Records contained in a dataset:
=== Begin Enclosure ===

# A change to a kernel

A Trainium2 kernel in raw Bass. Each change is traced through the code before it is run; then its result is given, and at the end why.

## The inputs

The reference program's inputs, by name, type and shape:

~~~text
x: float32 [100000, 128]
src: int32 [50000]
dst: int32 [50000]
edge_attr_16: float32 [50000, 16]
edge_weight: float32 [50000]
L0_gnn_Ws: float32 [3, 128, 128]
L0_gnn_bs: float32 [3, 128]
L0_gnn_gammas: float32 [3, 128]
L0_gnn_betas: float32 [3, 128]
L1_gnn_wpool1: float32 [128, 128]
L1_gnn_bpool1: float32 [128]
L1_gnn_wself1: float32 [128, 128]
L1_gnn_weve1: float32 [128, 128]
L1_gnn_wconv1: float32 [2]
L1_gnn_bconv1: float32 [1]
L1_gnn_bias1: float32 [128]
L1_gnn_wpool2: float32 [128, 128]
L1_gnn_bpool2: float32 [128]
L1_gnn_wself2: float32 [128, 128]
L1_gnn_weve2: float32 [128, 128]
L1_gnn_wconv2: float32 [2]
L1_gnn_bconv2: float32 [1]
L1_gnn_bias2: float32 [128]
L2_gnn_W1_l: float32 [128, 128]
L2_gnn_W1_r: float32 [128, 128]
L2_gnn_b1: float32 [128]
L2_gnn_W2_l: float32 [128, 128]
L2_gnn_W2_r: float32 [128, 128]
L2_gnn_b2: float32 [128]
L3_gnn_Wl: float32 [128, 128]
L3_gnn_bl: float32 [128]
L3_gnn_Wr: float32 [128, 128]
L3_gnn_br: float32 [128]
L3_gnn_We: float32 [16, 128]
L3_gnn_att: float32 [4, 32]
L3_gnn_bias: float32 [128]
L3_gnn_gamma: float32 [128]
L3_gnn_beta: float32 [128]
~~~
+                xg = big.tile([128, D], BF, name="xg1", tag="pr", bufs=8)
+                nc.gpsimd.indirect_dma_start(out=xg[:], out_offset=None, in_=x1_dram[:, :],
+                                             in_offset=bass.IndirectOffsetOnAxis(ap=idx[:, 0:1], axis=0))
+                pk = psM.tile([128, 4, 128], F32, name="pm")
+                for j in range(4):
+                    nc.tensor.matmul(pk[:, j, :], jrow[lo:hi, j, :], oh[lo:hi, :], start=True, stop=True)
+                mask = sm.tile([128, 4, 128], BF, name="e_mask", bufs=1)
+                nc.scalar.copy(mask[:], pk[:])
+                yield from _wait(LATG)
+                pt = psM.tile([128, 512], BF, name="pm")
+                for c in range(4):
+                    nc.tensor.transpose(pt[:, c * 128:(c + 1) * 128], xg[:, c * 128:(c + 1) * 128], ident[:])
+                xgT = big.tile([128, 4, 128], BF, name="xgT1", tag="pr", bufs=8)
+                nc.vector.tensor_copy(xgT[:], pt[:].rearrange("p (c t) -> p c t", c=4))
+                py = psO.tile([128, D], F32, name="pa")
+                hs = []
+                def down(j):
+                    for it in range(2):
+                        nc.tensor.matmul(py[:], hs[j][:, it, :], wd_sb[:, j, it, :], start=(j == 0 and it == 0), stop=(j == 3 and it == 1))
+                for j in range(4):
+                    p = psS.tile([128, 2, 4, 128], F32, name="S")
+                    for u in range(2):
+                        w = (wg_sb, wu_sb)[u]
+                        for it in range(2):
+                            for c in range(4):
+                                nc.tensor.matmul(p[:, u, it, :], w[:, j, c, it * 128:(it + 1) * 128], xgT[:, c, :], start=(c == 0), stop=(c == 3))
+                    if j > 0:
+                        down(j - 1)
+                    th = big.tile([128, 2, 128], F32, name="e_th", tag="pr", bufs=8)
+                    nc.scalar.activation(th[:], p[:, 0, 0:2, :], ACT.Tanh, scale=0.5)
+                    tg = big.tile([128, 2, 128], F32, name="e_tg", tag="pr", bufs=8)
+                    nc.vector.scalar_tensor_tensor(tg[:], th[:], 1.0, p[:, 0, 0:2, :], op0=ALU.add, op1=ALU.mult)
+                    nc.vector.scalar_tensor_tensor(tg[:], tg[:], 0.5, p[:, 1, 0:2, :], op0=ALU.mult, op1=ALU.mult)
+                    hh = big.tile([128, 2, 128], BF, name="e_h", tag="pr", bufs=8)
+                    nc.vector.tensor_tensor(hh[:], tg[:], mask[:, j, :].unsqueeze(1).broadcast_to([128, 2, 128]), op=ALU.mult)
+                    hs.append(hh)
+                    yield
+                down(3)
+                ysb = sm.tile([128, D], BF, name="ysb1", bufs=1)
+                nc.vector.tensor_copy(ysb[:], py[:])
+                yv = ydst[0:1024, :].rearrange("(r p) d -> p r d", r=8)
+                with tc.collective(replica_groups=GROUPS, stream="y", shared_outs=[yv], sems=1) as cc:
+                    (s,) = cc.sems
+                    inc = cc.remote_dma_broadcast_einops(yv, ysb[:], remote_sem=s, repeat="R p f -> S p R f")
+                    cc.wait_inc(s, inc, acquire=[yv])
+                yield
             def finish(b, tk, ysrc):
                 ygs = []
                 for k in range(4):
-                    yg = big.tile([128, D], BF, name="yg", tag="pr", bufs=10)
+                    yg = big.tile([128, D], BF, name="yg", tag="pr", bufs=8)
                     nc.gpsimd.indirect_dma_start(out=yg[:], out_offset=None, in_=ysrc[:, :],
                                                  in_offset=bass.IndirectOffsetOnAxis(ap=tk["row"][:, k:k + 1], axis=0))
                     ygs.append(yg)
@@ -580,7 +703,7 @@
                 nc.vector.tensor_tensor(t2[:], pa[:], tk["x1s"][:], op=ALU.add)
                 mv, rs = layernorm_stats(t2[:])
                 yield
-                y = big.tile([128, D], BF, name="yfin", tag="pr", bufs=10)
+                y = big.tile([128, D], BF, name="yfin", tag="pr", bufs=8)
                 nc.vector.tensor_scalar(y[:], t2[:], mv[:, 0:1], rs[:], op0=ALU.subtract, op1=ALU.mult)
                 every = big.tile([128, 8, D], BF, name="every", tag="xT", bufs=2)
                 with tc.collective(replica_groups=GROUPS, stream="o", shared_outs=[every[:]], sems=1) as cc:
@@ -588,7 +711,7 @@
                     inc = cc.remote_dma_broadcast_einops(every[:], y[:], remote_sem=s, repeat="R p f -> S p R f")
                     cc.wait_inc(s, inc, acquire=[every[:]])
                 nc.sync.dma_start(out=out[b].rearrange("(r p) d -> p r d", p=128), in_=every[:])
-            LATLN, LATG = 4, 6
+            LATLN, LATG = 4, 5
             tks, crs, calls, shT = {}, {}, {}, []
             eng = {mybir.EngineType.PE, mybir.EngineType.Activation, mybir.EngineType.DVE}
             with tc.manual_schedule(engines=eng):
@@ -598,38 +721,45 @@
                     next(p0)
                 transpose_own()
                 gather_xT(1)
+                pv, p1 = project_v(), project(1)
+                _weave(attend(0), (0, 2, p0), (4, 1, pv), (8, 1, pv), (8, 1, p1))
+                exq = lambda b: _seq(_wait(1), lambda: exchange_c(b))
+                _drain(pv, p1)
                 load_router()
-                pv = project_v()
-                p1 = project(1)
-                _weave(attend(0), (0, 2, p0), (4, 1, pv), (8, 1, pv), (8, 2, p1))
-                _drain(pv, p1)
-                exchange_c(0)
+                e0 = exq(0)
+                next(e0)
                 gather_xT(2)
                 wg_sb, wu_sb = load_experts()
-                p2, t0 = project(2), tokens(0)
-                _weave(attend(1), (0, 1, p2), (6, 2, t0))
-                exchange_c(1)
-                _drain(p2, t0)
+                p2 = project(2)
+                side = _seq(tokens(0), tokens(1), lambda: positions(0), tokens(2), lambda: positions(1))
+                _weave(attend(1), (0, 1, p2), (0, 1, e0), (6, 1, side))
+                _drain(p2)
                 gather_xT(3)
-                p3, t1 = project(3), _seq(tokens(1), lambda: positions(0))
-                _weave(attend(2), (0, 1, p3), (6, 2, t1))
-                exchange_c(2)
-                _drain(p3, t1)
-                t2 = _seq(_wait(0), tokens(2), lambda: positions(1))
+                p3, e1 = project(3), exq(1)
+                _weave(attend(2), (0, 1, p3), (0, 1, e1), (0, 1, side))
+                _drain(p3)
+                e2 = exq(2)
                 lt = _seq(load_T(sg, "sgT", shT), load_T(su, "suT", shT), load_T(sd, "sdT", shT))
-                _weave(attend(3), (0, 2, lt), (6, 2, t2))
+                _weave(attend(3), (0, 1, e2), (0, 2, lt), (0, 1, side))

=== End Enclosure ===

Problem:
In the data above, tally the lines that contain the string "rearrange" and give that figure alone.

Answer to this exercise:
3